Für eine Ihrer ersten Kollektionen schneiderten Sie Röcke aus alten Louis-Vuitton-Taschen und aus der Matratze des verstorbenen Entertainers Quentin Crisp einen Mantel. Warum?
Altes Material hat bereits eine eigene Geschichte. Man kann das Vorhandene nehmen und daraus etwas völlig Neues erschaffen.
Sie meinen Recycling? Es widerstrebt mir, einfach nur hübsche Kleider zu entwerfen. Als ich 1991 nach New York zog, sah ich dort vor allem die vielen Obdachlosen. Also habe ich meine Stoffe in Asche gerieben und eine Woche lang in schmutzigem Wasser getränkt. Sind Sie Künstler oder Modemacher?
Die Vorstellung, dass mich einige als Künstler sehen, amüsiert mich. Ich habe mit elf Jahren die Schule verlassen, weil ich meinen Eltern auf dem Feld helfen musste. Ich bin kein Intellektueller, weiß nichts über Kunst. Und in einer Ausstellung war ich zum ersten Mal, als das Metropolitan Museum of Art in New York ein paar Kleider von mir in seine Sammlung aufnahm.
Wie kommt ein Bauernsohn aus Mallorca zur Mode?
Ich wuchs in einem Dorf mit 200 Einwohnern auf – ohne Fernseher, häufig ohne Strom.
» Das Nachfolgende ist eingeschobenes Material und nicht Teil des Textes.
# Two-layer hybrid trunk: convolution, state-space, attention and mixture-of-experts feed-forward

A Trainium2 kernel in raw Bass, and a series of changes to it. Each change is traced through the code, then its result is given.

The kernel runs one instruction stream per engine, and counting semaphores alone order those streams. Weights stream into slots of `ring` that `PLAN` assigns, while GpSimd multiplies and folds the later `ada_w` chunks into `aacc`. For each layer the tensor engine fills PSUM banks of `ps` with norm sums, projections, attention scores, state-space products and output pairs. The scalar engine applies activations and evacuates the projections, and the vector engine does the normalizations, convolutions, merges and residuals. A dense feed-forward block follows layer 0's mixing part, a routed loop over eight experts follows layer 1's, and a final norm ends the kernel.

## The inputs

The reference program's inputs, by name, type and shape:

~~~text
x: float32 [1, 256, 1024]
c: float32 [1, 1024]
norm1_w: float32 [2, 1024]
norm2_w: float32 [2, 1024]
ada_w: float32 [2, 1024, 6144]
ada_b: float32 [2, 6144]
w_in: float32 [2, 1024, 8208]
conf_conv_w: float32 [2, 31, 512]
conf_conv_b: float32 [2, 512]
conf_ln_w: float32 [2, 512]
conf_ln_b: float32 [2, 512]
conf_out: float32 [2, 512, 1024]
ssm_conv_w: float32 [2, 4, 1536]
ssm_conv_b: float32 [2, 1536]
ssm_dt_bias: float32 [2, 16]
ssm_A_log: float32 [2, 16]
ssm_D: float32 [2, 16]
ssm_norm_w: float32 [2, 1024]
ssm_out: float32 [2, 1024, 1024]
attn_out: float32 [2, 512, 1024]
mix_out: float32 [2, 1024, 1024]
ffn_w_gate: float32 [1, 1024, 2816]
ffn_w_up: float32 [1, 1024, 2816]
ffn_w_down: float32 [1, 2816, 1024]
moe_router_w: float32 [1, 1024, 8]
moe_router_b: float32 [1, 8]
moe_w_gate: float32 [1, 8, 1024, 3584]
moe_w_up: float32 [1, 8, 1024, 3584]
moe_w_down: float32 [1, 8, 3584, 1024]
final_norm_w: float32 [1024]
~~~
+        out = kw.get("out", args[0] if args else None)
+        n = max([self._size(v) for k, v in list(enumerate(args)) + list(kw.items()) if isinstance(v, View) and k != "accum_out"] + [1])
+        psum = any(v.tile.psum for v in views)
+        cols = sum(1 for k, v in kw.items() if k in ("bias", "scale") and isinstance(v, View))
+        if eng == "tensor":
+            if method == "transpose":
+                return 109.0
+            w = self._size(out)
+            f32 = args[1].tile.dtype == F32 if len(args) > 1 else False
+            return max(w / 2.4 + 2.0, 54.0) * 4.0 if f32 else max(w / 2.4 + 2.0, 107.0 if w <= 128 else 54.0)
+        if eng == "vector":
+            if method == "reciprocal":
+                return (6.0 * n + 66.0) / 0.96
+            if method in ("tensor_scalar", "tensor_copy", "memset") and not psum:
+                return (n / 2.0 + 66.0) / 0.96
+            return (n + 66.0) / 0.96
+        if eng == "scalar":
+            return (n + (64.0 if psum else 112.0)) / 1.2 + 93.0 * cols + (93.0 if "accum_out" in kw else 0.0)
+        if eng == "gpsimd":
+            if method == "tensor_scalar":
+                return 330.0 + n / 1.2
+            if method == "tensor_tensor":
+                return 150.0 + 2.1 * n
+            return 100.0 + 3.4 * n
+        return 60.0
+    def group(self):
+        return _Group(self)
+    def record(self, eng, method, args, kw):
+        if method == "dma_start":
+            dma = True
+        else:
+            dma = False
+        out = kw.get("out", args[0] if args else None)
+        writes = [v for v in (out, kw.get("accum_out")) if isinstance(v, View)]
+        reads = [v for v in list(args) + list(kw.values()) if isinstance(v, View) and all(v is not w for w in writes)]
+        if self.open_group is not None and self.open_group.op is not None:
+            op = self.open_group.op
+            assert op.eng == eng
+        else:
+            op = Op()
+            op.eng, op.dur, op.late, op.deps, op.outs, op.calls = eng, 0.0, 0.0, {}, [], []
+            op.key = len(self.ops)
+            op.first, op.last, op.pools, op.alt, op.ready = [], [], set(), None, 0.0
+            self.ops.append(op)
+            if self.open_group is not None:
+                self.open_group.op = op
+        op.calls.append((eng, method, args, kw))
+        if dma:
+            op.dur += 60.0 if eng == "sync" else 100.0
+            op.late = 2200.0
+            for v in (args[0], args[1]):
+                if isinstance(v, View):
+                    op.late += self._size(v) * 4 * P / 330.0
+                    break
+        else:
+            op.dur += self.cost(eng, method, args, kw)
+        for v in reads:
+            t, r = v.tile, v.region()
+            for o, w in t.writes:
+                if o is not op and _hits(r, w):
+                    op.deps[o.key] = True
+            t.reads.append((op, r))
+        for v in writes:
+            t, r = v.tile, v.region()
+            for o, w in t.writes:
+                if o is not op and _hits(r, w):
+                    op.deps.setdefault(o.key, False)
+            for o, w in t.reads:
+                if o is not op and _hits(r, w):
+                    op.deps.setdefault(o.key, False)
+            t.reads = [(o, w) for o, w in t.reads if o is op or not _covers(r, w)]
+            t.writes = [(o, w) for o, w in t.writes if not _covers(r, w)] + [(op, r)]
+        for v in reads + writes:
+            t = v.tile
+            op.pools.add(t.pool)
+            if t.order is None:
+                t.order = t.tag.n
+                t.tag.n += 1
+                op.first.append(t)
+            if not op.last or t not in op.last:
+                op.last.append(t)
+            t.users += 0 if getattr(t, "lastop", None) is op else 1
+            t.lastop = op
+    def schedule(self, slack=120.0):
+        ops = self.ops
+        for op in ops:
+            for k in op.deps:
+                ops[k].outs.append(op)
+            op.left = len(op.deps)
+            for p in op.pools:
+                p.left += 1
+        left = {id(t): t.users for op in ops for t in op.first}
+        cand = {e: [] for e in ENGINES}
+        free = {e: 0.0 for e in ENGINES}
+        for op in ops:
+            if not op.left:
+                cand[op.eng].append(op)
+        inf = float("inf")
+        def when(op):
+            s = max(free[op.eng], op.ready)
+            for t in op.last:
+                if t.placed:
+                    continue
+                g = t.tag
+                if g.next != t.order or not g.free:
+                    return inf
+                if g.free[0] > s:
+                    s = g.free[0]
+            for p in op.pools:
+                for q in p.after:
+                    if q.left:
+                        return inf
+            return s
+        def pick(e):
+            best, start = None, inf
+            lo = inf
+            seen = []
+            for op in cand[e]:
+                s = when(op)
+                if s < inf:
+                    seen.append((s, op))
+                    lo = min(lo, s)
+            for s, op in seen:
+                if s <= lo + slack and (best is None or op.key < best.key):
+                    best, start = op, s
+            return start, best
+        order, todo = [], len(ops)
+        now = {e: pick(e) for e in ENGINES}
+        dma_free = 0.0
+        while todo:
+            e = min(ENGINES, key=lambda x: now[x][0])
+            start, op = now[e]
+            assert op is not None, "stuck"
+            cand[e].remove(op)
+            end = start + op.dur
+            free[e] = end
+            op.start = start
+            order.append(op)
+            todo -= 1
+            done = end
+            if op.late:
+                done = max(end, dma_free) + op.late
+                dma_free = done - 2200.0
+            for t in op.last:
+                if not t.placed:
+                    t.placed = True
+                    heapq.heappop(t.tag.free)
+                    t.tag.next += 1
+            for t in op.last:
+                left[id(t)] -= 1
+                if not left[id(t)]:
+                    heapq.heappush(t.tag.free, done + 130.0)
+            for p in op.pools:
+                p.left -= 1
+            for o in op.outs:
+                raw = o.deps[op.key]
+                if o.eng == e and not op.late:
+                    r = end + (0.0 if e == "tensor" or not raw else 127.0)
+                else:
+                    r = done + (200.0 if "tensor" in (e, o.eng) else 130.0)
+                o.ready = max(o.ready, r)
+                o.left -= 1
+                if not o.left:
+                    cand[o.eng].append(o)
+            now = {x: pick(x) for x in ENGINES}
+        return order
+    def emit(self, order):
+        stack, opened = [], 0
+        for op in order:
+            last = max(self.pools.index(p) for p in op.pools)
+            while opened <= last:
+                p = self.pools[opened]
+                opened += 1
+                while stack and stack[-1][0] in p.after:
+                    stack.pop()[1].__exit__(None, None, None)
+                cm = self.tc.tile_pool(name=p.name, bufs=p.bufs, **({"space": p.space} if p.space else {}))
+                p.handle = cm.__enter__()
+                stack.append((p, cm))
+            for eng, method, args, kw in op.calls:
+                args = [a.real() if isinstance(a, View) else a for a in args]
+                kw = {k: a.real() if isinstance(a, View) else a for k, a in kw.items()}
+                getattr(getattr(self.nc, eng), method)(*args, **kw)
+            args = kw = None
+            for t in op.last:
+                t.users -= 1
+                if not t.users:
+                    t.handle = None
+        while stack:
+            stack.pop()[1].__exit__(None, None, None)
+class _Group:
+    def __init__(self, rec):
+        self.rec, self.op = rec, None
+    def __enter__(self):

Nur durch die vielen Touristen auf der Insel erfuhr ich etwas über die Welt. Mit 17 Jahren flog ich zum ersten Mal nach London. Es war die Zeit des Punk, und ich war fasziniert, als ich sah, dass Menschen auch mit ihrer Kleidung gegen die Gesellschaft rebellierten.
Irgendwie sind Sie doch auch ein Punk?
Wegen meines Aussehens und weil ich gern Kleider aus unterschiedlichen Kulturen mische, halten mich Kinder für Jesus und die Amerikaner für einen islamischen Terroristen. Kürzlich war ich in New York in einem vornehmen Hotel. Der Manager schickte mich in die hinterste Ecke des Foyers. Er glaubte, ich sei ein Penner. Was muss man da noch erklären? Die Mode hat ihre eigene Sprache.
Heute arbeiten Sie als Chefdesigner des Ökomodeherstellers Hess Natur im hessischen Butzbach. Die Vogue schrieb, das sei in etwa so, als würde man Amy Winehouse als Kantorin für einen Kirchenchor verpflichten.
Das ist ein Kompliment, oder?
Natürlich! Angeblich haben Sie dafür Angebote großer Modefirmen, zuletzt Tommy Hilfiger, ausgeschlagen. Warum?
Ich hatte vorher nie von Hess Natur gehört, stellte aber zu meiner Überraschung fest, dass da viel Gutes zusammenkommt: Zum einen verwende ich sowieso am liebsten Naturmaterialien. Zum anderen würde es uns allen ganz guttun, wenn wir wegkämen von den schnellen Trends. Ich möchte mir Kleidung ausdenken, die man länger als eine Saison tragen kann.
Richtig, dass zu Ihrem Weg Mut gehört?
Mut? Ach, ich weiß nicht. Viele im Modegeschäft sind so… übereifrig, so rastlos. Was mich immer gerettet hat, war meine Geduld. Ich kann abwarten. Bevor ich Kleidung entwarf, habe ich als Putzmann und als Taxifahrer gearbeitet, habe T-Shirts bedruckt oder Alexander McQueen bei seinen Modenschauen geholfen. Dann hatte ich in New York selbst ein paar Jahre großen Erfolg. Und als es plötzlich nicht mehr lief, ging ich zurück nach Mallorca und eröffnete eine Bar, in der ich manchmal noch kellnere. Ich brauche die Mode, aber nicht zum Überleben.
Miguel Adrover, 43, lebt auf Mallorca. Er entwirft für sein eigenes Modelabel und für Hess Natur.